> **What this task involves**
Report every line in the records below that holds the word "order".

> **Data excerpts**
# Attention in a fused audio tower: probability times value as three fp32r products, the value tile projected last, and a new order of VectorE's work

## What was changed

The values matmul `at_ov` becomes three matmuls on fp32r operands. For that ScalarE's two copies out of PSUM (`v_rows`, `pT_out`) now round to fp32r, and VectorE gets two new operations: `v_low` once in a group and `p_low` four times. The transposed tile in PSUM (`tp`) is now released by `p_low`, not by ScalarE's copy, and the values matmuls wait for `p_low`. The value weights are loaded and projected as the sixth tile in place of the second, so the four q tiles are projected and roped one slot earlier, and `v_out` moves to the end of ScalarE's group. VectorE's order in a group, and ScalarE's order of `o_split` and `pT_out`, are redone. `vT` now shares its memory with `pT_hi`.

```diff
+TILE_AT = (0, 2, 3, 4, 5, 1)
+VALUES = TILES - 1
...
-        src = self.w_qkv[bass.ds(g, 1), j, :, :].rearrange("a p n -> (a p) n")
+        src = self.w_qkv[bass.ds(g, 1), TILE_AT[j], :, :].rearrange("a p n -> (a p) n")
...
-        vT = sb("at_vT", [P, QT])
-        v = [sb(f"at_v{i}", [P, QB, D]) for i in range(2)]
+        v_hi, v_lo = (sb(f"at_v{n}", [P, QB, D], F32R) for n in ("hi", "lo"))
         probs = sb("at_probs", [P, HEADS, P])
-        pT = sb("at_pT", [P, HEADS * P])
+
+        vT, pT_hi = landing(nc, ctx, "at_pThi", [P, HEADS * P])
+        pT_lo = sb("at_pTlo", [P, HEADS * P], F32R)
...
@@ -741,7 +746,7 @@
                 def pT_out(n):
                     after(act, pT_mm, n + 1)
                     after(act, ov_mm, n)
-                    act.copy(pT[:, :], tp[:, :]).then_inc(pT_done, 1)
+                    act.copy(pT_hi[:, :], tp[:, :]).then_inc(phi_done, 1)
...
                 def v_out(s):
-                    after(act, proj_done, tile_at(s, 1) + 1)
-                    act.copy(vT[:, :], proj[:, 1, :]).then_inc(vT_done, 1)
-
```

> **Answer box**
# Attention in a fused audio tower: probability times value as three fp32r products, the value tile projected last, and a new order of VectorE's work
The values matmul `at_ov` becomes three matmuls on fp32r operands. For that ScalarE's two copies out of PSUM (`v_rows`, `pT_out`) now round to fp32r, and VectorE gets two new operations: `v_low` once in a group and `p_low` four times. The transposed tile in PSUM (`tp`) is now released by `p_low`, not by ScalarE's copy, and the values matmuls wait for `p_low`. The value weights are loaded and projected as the sixth tile in place of the second, so the four q tiles are projected and roped one slot earlier, and `v_out` moves to the end of ScalarE's group. VectorE's order in a group, and ScalarE's order of `o_split` and `pT_out`, are redone. `vT` now shares its memory with `pT_hi`.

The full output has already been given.